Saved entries
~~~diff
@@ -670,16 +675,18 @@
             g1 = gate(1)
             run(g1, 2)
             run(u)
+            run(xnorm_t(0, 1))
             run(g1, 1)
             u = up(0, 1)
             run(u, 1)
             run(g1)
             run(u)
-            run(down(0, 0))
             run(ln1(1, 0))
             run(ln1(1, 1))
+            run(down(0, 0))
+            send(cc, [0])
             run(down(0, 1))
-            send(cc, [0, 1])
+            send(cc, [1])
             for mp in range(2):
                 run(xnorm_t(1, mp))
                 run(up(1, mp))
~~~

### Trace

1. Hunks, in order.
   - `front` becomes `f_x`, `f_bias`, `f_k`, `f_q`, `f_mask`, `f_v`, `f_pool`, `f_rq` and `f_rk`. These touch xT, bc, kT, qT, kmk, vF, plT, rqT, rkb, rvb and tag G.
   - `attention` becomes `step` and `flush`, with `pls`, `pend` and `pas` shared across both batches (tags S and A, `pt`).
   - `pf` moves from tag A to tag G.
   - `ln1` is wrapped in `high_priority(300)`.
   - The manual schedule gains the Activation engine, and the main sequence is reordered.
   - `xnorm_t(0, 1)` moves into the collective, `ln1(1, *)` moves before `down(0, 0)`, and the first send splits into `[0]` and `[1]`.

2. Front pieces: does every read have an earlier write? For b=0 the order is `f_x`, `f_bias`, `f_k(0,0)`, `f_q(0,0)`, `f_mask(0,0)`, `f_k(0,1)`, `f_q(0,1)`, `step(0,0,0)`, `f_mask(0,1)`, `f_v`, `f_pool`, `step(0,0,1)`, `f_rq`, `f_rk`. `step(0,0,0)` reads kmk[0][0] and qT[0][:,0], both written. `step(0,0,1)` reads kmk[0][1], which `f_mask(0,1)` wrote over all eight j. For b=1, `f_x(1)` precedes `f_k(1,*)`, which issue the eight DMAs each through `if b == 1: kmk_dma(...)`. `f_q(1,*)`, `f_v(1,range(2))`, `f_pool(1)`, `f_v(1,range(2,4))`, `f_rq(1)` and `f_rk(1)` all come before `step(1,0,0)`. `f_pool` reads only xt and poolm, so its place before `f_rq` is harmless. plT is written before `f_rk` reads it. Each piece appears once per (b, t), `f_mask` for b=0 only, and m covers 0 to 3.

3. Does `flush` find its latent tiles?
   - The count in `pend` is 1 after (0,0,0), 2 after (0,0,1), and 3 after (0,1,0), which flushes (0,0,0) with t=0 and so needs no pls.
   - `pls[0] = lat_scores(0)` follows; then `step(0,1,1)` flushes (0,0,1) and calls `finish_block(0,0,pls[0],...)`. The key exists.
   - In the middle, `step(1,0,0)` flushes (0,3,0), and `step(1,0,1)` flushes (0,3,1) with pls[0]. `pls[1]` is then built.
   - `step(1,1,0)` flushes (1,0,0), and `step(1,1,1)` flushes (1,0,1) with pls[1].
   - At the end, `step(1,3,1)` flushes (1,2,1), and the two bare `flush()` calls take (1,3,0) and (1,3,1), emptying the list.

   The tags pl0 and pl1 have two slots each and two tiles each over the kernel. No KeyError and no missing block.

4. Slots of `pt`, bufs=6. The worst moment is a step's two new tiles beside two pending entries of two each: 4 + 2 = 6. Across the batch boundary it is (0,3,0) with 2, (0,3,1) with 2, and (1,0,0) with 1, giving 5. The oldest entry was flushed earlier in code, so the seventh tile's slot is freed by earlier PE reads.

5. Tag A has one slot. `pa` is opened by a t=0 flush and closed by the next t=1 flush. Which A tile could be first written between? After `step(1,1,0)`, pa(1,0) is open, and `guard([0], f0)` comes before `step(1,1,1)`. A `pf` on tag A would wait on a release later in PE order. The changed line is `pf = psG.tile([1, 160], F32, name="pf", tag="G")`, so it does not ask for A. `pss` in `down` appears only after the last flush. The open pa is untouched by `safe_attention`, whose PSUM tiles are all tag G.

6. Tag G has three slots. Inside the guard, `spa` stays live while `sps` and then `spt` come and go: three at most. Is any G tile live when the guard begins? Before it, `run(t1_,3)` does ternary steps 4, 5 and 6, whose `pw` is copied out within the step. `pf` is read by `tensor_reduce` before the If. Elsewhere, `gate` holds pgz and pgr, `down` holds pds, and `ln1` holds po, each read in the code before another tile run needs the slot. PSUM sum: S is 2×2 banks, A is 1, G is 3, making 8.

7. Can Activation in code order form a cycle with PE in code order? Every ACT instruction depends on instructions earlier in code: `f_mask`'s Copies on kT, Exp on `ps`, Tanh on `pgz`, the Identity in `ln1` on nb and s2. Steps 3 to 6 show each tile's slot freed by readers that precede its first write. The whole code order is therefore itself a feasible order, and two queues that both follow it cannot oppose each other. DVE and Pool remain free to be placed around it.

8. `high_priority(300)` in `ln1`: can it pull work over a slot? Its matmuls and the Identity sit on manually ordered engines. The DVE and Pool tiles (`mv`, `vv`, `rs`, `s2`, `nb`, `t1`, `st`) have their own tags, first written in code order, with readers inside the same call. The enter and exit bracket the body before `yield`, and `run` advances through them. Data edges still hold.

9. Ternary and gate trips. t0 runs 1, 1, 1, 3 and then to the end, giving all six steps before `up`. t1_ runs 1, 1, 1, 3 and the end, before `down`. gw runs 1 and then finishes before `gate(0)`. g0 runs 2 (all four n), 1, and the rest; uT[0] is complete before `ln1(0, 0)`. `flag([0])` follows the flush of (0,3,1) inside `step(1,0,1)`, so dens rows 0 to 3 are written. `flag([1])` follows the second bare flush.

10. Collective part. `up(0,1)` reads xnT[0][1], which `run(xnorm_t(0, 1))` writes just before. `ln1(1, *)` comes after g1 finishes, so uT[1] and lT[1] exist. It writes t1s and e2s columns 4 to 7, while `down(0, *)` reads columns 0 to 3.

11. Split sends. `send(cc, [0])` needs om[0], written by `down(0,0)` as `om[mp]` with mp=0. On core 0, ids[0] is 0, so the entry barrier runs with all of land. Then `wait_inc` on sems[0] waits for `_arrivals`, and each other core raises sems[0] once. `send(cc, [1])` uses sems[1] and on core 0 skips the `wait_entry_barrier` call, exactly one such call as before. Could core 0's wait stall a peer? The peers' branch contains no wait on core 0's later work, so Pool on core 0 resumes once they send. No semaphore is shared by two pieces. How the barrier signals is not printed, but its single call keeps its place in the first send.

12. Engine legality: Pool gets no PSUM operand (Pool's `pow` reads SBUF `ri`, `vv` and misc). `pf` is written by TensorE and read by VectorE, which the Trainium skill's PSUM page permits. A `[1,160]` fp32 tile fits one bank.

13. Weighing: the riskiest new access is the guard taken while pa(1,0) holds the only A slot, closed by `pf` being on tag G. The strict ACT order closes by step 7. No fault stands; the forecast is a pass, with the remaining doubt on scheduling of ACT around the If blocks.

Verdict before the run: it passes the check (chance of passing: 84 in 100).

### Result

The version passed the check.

== TASK REQUIREMENTS ==
Output every entry exactly as given.

== YOUR SOLUTION ==
~~~diff
@@ -670,16 +675,18 @@
             g1 = gate(1)
             run(g1, 2)
             run(u)
+            run(xnorm_t(0, 1))
             run(g1, 1)
             u = up(0, 1)
             run(u, 1)
             run(g1)
             run(u)
-            run(down(0, 0))
             run(ln1(1, 0))
             run(ln1(1, 1))
+            run(down(0, 0))
+            send(cc, [0])
             run(down(0, 1))
-            send(cc, [0, 1])
+            send(cc, [1])
             for mp in range(2):
                 run(xnorm_t(1, mp))
                 run(up(1, mp))
~~~

### Trace

1. Hunks, in order.
   - `front` becomes `f_x`, `f_bias`, `f_k`, `f_q`, `f_mask`, `f_v`, `f_pool`, `f_rq` and `f_rk`. These touch xT, bc, kT, qT, kmk, vF, plT, rqT, rkb, rvb and tag G.
   - `attention` becomes `step` and `flush`, with `pls`, `pend` and `pas` shared across both batches (tags S and A, `pt`).
   - `pf` moves from tag A to tag G.
   - `ln1` is wrapped in `high_priority(300)`.
   - The manual schedule gains the Activation engine, and the main sequence is reordered.
   - `xnorm_t(0, 1)` moves into the collective, `ln1(1, *)` moves before `down(0, 0)`, and the first send splits into `[0]` and `[1]`.

2. Front pieces: does every read have an earlier write? For b=0 the order is `f_x`, `f_bias`, `f_k(0,0)`, `f_q(0,0)`, `f_mask(0,0)`, `f_k(0,1)`, `f_q(0,1)`, `step(0,0,0)`, `f_mask(0,1)`, `f_v`, `f_pool`, `step(0,0,1)`, `f_rq`, `f_rk`. `step(0,0,0)` reads kmk[0][0] and qT[0][:,0], both written. `step(0,0,1)` reads kmk[0][1], which `f_mask(0,1)` wrote over all eight j. For b=1, `f_x(1)` precedes `f_k(1,*)`, which issue the eight DMAs each through `if b == 1: kmk_dma(...)`. `f_q(1,*)`, `f_v(1,range(2))`, `f_pool(1)`, `f_v(1,range(2,4))`, `f_rq(1)` and `f_rk(1)` all come before `step(1,0,0)`. `f_pool` reads only xt and poolm, so its place before `f_rq` is harmless. plT is written before `f_rk` reads it. Each piece appears once per (b, t), `f_mask` for b=0 only, and m covers 0 to 3.

3. Does `flush` find its latent tiles?
   - The count in `pend` is 1 after (0,0,0), 2 after (0,0,1), and 3 after (0,1,0), which flushes (0,0,0) with t=0 and so needs no pls.
   - `pls[0] = lat_scores(0)` follows; then `step(0,1,1)` flushes (0,0,1) and calls `finish_block(0,0,pls[0],...)`. The key exists.
   - In the middle, `step(1,0,0)` flushes (0,3,0), and `step(1,0,1)` flushes (0,3,1) with pls[0]. `pls[1]` is then built.
   - `step(1,1,0)` flushes (1,0,0), and `step(1,1,1)` flushes (1,0,1) with pls[1].
   - At the end, `step(1,3,1)` flushes (1,2,1), and the two bare `flush()` calls take (1,3,0) and (1,3,1), emptying the list.

   The tags pl0 and pl1 have two slots each and two tiles each over the kernel. No KeyError and no missing block.

4. Slots of `pt`, bufs=6. The worst moment is a step's two new tiles beside two pending entries of two each: 4 + 2 = 6. Across the batch boundary it is (0,3,0) with 2, (0,3,1) with 2, and (1,0,0) with 1, giving 5. The oldest entry was flushed earlier in code, so the seventh tile's slot is freed by earlier PE reads.

5. Tag A has one slot. `pa` is opened by a t=0 flush and closed by the next t=1 flush. Which A tile could be first written between? After `step(1,1,0)`, pa(1,0) is open, and `guard([0], f0)` comes before `step(1,1,1)`. A `pf` on tag A would wait on a release later in PE order. The changed line is `pf = psG.tile([1, 160], F32, name="pf", tag="G")`, so it does not ask for A. `pss` in `down` appears only after the last flush. The open pa is untouched by `safe_attention`, whose PSUM tiles are all tag G.

6. Tag G has three slots. Inside the guard, `spa` stays live while `sps` and then `spt` come and go: three at most. Is any G tile live when the guard begins? Before it, `run(t1_,3)` does ternary steps 4, 5 and 6, whose `pw` is copied out within the step. `pf` is read by `tensor_reduce` before the If. Elsewhere, `gate` holds pgz and pgr, `down` holds pds, and `ln1` holds po, each read in the code before another tile run needs the slot. PSUM sum: S is 2×2 banks, A is 1, G is 3, making 8.

7. Can Activation in code order form a cycle with PE in code order? Every ACT instruction depends on instructions earlier in code: `f_mask`'s Copies on kT, Exp on `ps`, Tanh on `pgz`, the Identity in `ln1` on nb and s2. Steps 3 to 6 show each tile's slot freed by readers that precede its first write. The whole code order is therefore itself a feasible order, and two queues that both follow it cannot oppose each other. DVE and Pool remain free to be placed around it.

8. `high_priority(300)` in `ln1`: can it pull work over a slot? Its matmuls and the Identity sit on manually ordered engines. The DVE and Pool tiles (`mv`, `vv`, `rs`, `s2`, `nb`, `t1`, `st`) have their own tags, first written in code order, with readers inside the same call. The enter and exit bracket the body before `yield`, and `run` advances through them. Data edges still hold.

9. Ternary and gate trips. t0 runs 1, 1, 1, 3 and then to the end, giving all six steps before `up`. t1_ runs 1, 1, 1, 3 and the end, before `down`. gw runs 1 and then finishes before `gate(0)`. g0 runs 2 (all four n), 1, and the rest; uT[0] is complete before `ln1(0, 0)`. `flag([0])` follows the flush of (0,3,1) inside `step(1,0,1)`, so dens rows 0 to 3 are written. `flag([1])` follows the second bare flush.

10. Collective part. `up(0,1)` reads xnT[0][1], which `run(xnorm_t(0, 1))` writes just before. `ln1(1, *)` comes after g1 finishes, so uT[1] and lT[1] exist. It writes t1s and e2s columns 4 to 7, while `down(0, *)` reads columns 0 to 3.

11. Split sends. `send(cc, [0])` needs om[0], written by `down(0,0)` as `om[mp]` with mp=0. On core 0, ids[0] is 0, so the entry barrier runs with all of land. Then `wait_inc` on sems[0] waits for `_arrivals`, and each other core raises sems[0] once. `send(cc, [1])` uses sems[1] and on core 0 skips the `wait_entry_barrier` call, exactly one such call as before. Could core 0's wait stall a peer? The peers' branch contains no wait on core 0's later work, so Pool on core 0 resumes once they send. No semaphore is shared by two pieces. How the barrier signals is not printed, but its single call keeps its place in the first send.

12. Engine legality: Pool gets no PSUM operand (Pool's `pow` reads SBUF `ri`, `vv` and misc). `pf` is written by TensorE and read by VectorE, which the Trainium skill's PSUM page permits. A `[1,160]` fp32 tile fits one bank.

13. Weighing: the riskiest new access is the guard taken while pa(1,0) holds the only A slot, closed by `pf` being on tag G. The strict ACT order closes by step 7. No fault stands; the forecast is a pass, with the remaining doubt on scheduling of ACT around the If blocks.

Verdict before the run: it passes the check (chance of passing: 84 in 100).

### Result

The version passed the check.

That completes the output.